For instance, to support average mathematics performers with their math problem solving, each group and the teacher worked collaboratively on the mathematical problems to set a context for communication (collaborating to complete meaningful work). The teacher began by observing students solve one or two problems, asking them to think aloud and discuss with their peers as they worked (diagnosing students' strengths and challenges). Attention focused on how they interpreted their task (the given problem), interpreted or understood mathematical concepts, represented problems, identified solution strategies and implemented procedures, and monitored their work collaboratively. Then, as described earlier, the teacher assisted the students to work recursively through cycles of task analysis, strategy use, and self-monitoring (collaborative problem solving while working towards finding a suitable strategy). When the group did well, the teacher supported them to recognise their success and reflect on the strategies they just used that worked

(articulating ideas). The students documented these strategies in their personal math journals that they could review, test, and refine over time. When they encountered difficulties, the teacher assisted them to solve more effectively (calibrated support).

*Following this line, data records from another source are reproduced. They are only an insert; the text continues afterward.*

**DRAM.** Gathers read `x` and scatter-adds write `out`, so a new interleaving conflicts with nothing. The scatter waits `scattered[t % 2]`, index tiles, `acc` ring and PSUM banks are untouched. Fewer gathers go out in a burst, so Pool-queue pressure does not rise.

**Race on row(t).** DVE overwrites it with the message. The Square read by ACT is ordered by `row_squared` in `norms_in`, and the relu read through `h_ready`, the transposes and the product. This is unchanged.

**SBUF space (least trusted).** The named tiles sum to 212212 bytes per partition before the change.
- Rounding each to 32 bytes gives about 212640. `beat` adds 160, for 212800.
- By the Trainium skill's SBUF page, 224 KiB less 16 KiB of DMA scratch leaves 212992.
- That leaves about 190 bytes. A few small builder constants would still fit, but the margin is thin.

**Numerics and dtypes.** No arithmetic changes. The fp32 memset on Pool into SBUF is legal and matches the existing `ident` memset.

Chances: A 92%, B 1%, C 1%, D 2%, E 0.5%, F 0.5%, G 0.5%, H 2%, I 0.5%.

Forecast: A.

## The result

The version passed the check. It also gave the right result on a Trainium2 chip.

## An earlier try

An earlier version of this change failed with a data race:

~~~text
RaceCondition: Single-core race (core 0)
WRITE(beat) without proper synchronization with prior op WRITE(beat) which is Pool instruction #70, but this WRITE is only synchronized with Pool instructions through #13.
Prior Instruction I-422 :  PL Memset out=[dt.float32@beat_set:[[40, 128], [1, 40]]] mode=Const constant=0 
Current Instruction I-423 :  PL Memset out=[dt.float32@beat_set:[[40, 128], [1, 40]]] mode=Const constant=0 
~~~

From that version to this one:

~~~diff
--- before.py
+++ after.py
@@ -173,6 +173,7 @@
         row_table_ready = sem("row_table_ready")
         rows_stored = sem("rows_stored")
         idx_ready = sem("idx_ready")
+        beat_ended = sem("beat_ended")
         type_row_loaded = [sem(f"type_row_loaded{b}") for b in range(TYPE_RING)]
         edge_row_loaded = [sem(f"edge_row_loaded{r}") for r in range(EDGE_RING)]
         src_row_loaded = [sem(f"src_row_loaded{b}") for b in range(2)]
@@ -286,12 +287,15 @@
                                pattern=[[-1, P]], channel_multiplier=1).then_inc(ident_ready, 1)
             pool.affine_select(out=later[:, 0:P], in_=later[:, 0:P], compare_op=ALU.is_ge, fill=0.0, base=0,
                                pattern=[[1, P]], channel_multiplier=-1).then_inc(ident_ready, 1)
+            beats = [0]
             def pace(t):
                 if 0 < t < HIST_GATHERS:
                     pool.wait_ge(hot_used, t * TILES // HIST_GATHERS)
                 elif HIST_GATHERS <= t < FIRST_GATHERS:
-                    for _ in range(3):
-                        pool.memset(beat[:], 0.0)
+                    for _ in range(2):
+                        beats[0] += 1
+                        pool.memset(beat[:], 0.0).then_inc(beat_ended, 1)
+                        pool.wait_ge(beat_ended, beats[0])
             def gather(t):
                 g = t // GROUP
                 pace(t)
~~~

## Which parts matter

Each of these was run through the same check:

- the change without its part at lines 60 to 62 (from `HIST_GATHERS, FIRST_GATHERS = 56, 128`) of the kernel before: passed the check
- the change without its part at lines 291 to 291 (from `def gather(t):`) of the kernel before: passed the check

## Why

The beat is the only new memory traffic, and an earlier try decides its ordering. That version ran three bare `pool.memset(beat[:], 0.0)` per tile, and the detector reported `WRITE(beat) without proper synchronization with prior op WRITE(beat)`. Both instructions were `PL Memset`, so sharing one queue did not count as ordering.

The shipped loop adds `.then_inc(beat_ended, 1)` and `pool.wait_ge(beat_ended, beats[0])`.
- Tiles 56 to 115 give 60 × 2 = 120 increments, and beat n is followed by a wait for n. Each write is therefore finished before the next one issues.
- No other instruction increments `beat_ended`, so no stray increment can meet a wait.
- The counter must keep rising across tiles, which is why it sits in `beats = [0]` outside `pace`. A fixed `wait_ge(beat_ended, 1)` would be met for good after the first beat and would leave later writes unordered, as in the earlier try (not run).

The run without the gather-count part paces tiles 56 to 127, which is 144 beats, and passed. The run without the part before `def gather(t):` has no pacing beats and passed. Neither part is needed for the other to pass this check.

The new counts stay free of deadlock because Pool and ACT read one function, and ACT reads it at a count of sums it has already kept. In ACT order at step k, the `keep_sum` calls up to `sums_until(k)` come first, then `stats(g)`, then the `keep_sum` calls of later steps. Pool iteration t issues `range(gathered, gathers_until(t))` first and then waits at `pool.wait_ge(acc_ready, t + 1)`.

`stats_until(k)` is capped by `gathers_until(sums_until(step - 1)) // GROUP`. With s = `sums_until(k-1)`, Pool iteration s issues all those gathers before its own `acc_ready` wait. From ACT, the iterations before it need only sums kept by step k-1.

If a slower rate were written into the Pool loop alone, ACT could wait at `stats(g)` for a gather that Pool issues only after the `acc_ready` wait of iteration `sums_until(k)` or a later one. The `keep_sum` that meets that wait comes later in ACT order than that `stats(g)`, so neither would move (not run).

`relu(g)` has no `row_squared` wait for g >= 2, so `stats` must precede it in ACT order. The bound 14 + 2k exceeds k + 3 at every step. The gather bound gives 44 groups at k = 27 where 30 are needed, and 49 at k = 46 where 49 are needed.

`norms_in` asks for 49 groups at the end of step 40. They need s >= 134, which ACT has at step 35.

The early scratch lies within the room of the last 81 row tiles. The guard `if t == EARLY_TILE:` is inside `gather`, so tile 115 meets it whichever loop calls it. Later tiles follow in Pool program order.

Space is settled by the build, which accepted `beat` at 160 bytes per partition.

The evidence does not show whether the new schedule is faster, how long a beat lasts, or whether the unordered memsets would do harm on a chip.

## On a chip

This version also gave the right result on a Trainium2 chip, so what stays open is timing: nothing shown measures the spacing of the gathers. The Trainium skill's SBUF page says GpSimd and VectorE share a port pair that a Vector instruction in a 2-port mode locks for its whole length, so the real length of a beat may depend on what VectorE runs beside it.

For example, sometimes the teacher directed their attention to a sample problem and supported them to interpret that information. The students were helped to verbalise new insights and to try out new ideas (articulating ideas). Note that depending on the whole group’s areas of difficulty discussion focused on problem-specific strategies (e.g., how to solve an algebraic equation), strategies usefulness for solving math problems in general (e.g., always checking your work in-between the steps, seeing patterns), and/or strategies focusing on learning math more independently (e.g., working through simpler examples if stuck, breaking the problem in parts, plan sub problems while working, computing on smaller numbers instead of large numbers).

Through these qualitatively detailed and cumulative analysis it was ascertained that the participants not only developed and mastered task-specific strategies, but also learned how to self regulate more effectively. The research had served to introduce the Strategic Content Learning as a successful instructional approach for promoting Self-Regulated Learning in average performers of mathematics of class eight in small group situation. Notable results were consistent gains in task performance and metacognitive awareness about mathematical tasks and strategies. Also important were the findings that all the students were actively involved in developing strategies for themselves, and that the majority of students reported adapting productive approaches for use across the problems.

In short, the SCL approach seems to be a workable instructional approach wherein students and teachers work collaboratively in a shared communicative context and in the process of striving to understand each others comments become better performers and reflectors.